Vega, Datashader, and Holoviews Collaboration

saulshanabrook commented 5 years ago

We had a call a few weeks ago with @jbednar @tonyfast @dharhas @philippjfr to discuss different ways datashader and holoviews could be useful to the work we are doing with Omnisci. I was particularly interested in all the work that has been put into creating these interactive rasterized geospatial plots (NYC Taxi example) could be reused for our current work getting interactive vega visualizations to execute on a python backend.

My takeaway from the conversation is that datashader is all about taking some data and rasterizing it. If we wanna think of this in terms of transformations on the data, it is like doing a groupby by pixel and then displaying some aggregate.

And Holoviews, despite its name, is at its core not about viewing data, but about transforming it. The key idea is to maintain enough semantic knowledge about the data as we transform it so that appropriate visualizations are implicit in the data encoding.

So if we think about holoviews as a way of transforming data, with datashader being one particular type of transform that is heavily optimized, then we can see where this can fit in our current pipeline. What do we use currently for transforming data? We take Vega transforms and map them to ibis expressions. Instead, we could take vega transforms and map them to holoviews calls. So holoviews wouldn't be used at all on the frontend for visualizing, it would just be a backend library to do the appropriate transforms, which vega would call out to when it needed to transform data. If we wanted to use our existing pipeline directly, we could try to write an Ibis backend for holoviews. However, there might be too much impedance mismatch between the grammer of ibis and that of holoviews, so instead we could write a different python backend for vega, that transforms directly to holoviews instead of ibis.

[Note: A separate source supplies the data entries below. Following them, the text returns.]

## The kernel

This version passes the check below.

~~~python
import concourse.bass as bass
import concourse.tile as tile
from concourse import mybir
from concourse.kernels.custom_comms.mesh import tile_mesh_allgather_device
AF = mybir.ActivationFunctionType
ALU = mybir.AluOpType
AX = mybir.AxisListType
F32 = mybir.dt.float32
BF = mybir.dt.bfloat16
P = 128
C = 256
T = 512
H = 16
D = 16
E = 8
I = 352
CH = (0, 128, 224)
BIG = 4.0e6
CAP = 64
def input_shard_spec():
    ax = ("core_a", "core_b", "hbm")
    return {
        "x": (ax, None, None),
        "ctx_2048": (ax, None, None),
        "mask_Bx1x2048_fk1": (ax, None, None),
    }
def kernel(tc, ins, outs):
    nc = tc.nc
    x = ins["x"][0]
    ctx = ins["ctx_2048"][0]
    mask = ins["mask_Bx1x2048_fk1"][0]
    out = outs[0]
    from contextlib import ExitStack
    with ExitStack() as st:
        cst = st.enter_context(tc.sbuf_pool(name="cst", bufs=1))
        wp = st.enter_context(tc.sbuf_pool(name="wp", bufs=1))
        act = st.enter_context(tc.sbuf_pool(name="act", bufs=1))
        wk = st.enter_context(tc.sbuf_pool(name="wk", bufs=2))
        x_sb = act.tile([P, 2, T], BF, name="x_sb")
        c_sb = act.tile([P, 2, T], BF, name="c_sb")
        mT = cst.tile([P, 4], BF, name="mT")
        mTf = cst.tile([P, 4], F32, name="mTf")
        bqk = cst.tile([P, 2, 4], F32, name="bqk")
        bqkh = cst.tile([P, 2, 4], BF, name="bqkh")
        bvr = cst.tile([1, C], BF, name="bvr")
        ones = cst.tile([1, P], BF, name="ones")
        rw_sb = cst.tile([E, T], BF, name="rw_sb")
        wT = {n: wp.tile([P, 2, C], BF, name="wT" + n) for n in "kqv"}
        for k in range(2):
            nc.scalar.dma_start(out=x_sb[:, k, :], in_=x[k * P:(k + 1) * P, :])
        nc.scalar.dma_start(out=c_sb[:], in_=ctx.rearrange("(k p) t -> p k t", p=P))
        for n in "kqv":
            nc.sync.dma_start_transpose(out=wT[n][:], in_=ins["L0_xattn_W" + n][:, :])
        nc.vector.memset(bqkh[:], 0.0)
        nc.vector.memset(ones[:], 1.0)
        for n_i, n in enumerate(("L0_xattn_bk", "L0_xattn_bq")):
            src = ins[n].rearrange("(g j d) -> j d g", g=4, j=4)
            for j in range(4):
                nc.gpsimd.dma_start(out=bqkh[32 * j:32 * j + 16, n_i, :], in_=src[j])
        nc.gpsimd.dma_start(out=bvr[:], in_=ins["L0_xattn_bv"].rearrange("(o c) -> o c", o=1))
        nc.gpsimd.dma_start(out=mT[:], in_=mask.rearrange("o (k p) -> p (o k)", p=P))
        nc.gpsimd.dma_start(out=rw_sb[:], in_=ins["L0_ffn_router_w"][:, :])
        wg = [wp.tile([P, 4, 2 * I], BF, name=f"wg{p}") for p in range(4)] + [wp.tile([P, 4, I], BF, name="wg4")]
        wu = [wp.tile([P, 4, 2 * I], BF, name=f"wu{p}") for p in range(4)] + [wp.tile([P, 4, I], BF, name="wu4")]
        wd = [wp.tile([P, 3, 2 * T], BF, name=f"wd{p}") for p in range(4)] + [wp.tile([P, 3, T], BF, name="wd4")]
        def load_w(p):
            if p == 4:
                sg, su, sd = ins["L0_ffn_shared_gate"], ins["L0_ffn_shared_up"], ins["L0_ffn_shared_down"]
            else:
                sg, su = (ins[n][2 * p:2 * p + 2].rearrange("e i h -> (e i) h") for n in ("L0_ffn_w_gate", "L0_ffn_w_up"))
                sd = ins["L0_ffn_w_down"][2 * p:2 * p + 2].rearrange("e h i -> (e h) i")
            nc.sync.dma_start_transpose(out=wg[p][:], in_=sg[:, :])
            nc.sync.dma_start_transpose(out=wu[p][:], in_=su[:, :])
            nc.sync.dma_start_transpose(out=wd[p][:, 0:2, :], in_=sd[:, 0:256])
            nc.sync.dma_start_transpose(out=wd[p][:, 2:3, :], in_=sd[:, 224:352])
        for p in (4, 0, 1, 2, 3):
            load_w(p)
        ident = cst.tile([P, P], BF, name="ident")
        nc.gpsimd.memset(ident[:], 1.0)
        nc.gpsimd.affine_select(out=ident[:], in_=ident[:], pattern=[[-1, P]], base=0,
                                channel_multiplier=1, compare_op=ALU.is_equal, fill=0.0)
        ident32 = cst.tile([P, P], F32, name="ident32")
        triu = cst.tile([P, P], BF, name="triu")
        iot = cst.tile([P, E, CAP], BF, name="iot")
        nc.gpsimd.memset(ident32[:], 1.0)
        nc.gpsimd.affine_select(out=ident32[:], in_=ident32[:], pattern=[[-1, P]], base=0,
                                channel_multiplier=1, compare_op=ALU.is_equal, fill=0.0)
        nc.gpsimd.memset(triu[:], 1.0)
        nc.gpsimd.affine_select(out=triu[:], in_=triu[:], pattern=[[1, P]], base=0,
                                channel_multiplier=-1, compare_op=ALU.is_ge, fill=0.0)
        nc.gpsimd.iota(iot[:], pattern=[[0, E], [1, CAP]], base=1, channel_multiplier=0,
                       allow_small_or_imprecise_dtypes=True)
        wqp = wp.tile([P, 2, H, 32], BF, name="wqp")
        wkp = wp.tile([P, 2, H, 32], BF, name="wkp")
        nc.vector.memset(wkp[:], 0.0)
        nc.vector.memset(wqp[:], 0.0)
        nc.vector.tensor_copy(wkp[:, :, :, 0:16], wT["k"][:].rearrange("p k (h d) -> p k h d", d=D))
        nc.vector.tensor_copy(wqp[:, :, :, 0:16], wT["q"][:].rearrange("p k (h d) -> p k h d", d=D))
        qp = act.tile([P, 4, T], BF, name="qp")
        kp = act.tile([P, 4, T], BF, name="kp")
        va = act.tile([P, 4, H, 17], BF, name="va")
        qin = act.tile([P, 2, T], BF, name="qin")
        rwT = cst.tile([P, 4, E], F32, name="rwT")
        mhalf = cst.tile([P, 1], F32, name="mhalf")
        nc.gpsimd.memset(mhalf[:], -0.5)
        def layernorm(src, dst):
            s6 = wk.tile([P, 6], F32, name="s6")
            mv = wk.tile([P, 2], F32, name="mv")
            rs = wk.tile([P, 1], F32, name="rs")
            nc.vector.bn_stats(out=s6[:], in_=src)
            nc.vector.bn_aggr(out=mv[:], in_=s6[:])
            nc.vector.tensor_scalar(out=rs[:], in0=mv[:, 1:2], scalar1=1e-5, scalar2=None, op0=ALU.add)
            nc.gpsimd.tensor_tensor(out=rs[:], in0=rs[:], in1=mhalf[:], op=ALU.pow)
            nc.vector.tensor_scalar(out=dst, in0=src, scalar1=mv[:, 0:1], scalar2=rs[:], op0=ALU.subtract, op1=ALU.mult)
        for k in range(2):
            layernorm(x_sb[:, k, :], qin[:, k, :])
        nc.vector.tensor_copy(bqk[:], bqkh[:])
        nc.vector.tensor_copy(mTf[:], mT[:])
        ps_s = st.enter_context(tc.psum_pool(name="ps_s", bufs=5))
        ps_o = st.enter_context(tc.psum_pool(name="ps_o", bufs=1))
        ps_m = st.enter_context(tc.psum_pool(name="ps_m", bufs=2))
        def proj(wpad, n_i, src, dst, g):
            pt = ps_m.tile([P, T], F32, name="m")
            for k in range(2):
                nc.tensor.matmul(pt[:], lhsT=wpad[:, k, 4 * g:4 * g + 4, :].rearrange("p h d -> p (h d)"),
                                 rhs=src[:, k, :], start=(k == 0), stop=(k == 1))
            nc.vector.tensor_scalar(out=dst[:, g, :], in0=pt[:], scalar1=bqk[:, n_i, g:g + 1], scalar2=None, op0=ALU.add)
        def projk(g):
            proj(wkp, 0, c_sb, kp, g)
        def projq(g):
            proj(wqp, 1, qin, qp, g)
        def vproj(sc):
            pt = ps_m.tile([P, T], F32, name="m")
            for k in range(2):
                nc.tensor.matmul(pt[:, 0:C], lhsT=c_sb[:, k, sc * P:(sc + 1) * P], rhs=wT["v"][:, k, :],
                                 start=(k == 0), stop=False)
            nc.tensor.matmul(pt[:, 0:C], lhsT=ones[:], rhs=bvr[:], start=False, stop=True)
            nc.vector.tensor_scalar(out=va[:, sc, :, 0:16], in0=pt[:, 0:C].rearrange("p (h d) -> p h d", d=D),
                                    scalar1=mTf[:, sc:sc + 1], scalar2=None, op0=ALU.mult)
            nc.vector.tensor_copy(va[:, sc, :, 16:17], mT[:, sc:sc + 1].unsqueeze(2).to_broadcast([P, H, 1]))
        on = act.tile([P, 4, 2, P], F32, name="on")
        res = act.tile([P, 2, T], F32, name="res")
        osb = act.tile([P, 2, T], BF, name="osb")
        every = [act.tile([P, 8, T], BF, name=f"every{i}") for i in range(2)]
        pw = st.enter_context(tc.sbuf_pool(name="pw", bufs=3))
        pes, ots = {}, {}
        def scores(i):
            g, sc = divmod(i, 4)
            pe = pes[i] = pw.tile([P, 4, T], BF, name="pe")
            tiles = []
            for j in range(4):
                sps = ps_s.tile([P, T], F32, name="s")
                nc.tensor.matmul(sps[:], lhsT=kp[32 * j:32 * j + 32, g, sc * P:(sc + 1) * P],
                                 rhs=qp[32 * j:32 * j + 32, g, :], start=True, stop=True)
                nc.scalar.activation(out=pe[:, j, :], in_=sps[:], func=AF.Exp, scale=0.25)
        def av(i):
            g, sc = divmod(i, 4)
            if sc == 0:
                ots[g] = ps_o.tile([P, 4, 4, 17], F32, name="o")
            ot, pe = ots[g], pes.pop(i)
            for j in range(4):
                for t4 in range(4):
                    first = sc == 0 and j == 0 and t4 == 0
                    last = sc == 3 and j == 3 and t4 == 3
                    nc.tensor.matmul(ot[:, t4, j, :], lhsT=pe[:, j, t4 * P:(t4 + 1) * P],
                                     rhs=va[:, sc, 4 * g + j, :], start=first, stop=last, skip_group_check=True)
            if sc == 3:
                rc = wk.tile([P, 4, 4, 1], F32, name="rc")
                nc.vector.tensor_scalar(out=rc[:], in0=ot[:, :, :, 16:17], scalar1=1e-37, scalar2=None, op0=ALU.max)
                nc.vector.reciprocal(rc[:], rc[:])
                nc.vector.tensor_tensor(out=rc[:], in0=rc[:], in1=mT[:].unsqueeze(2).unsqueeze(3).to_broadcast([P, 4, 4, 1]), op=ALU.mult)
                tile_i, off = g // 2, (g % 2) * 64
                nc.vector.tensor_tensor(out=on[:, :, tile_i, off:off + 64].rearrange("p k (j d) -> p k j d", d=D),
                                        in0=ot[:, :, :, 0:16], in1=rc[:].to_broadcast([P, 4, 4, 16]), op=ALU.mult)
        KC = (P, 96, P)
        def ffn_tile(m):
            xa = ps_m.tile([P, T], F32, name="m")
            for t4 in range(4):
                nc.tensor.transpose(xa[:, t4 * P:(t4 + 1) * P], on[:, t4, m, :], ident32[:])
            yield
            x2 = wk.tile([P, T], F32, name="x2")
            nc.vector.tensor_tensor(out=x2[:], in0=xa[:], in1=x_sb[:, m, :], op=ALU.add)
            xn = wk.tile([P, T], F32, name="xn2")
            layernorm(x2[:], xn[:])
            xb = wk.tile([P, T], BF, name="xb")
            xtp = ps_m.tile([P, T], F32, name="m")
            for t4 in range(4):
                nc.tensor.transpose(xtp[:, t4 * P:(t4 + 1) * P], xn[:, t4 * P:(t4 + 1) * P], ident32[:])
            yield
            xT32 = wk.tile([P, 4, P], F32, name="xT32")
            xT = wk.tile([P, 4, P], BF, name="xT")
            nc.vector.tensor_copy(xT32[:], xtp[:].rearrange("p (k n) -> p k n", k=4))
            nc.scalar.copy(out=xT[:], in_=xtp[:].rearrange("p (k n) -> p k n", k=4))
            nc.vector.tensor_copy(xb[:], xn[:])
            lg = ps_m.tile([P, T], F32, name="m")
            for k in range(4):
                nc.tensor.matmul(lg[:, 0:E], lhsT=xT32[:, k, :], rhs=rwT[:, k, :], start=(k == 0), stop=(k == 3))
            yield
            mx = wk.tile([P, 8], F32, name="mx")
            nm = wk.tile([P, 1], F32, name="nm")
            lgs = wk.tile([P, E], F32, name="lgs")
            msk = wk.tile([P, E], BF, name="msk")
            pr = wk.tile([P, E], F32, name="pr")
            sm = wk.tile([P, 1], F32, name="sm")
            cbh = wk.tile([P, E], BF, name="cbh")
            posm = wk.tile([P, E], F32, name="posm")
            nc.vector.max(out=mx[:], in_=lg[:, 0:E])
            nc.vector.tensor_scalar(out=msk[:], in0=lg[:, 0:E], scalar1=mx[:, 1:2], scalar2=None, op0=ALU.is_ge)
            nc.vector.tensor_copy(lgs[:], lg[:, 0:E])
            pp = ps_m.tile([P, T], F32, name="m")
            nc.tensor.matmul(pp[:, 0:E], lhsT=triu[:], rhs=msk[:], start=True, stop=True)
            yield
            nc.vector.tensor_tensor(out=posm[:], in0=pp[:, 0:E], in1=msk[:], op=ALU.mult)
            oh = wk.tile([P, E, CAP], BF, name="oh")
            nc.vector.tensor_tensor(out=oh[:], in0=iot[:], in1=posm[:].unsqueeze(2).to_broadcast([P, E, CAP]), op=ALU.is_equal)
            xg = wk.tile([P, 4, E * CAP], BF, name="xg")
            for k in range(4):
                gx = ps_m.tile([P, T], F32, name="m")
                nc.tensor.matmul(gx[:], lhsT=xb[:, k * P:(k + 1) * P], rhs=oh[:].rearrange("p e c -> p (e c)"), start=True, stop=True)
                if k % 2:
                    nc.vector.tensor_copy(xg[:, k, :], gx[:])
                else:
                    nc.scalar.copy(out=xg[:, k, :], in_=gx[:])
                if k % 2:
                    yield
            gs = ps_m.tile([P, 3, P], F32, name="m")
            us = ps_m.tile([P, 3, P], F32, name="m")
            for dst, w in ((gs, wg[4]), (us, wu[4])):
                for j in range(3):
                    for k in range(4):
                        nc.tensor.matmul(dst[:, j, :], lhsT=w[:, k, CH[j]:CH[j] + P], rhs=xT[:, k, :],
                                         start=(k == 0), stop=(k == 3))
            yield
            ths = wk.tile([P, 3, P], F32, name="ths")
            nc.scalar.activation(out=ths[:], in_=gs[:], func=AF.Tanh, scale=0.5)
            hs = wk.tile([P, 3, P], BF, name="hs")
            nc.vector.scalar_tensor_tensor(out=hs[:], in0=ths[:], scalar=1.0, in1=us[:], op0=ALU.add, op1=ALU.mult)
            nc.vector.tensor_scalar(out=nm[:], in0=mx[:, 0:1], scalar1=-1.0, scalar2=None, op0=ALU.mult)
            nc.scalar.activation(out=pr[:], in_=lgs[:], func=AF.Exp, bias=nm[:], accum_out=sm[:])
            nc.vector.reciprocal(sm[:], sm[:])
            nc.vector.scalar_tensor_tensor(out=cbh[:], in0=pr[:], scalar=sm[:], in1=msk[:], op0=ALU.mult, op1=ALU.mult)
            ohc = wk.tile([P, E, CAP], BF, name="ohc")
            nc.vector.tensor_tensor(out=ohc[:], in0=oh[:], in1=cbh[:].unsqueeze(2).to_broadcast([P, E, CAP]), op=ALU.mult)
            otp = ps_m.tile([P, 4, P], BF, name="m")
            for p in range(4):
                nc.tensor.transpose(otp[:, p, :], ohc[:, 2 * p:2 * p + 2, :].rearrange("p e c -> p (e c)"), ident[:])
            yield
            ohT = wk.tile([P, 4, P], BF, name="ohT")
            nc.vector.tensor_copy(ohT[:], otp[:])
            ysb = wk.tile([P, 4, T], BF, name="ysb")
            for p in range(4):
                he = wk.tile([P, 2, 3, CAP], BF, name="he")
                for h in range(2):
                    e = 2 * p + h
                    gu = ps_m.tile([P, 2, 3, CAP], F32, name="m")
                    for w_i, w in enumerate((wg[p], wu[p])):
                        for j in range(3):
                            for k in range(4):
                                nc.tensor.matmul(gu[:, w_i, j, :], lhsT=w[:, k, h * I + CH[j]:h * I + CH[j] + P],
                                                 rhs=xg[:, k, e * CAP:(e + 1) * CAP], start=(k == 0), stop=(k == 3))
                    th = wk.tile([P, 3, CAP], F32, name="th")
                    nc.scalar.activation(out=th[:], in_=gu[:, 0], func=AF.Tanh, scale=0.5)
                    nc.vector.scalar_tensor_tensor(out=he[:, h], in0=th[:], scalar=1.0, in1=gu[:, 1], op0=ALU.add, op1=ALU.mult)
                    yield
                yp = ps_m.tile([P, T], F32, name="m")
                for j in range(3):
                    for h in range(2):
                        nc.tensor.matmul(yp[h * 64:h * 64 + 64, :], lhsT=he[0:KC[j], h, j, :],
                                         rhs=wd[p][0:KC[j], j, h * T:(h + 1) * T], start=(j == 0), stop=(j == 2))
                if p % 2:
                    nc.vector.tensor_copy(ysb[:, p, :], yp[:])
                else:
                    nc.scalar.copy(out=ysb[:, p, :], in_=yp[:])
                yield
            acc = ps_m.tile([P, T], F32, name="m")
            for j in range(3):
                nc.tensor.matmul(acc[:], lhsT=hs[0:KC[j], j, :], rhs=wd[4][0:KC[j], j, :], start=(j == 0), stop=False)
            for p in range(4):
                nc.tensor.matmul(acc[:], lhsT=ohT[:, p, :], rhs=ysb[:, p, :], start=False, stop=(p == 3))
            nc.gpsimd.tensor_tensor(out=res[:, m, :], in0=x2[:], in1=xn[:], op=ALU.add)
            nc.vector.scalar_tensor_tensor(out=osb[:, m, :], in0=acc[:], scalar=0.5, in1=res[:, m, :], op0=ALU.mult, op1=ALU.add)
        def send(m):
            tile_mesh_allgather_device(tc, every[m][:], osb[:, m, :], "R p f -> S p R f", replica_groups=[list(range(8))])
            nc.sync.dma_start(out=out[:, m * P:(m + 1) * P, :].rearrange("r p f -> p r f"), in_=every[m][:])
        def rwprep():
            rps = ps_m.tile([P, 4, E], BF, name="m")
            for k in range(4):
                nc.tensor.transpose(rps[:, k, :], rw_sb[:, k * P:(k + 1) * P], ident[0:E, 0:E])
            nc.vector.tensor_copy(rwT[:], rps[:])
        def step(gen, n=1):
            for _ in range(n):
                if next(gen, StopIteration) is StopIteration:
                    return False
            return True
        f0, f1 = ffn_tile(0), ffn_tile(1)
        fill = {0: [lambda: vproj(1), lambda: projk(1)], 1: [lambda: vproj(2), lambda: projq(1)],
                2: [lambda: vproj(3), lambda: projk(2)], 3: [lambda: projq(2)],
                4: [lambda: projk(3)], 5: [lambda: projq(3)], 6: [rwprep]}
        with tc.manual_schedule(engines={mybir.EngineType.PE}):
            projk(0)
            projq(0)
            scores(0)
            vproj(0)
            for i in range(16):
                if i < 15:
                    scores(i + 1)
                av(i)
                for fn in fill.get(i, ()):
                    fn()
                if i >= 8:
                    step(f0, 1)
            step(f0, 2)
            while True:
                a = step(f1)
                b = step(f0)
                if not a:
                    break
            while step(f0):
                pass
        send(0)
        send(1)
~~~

What would be the payoff here? Well, users would get to use the Altair API to construct interactive visualizations. And they would get the efficiency built into datashader for computing rasterizing data.

The next steps here would be to explore how vega transforms like groupbys and aggregates could be mapped to datashader. Before that, we should come up with a particular use case for interactive visualization with datashader and holoviews, try to replicate it with altair, and then see how we would map the vega transforms to the holoviews expressions.

Taking a step back, what we are doing here is mapping one domain specific language, Vega transforms, to another, Holoviews operations.

cc @ian-r-rose @domoritz

domoritz commented 5 years ago

That sounds pretty interesting. I don't know enough about datashader and holoviews to say anything smart before I take a closer look at their models.

saulshanabrook commented 5 years ago

I don't know enough about datashader and holoviews to say anything smart before I take a closer look at their models.

I am just starting to look into them, so if I got any of my summary wrong I would appreciate being corrected by any of the authors.

domoritz commented 5 years ago

Could you clarify how you think holoviews could be translated to SQL for omnisci?

saulshanabrook commented 5 years ago

Could you clarify how you think holoviews could be translated to SQL for omnisci?

I don't think it would be. I think for this to help omnisci directly, there would have to be a omnisci backend to datashader. I am not sure how that would work. Possibly as some UDFs that run on their server, but I would defer to the datashaders devs, if they have done any work running on existing databases.

This would be helpful for other datashaders backends. Like in the example, it is running off of a Parquet file.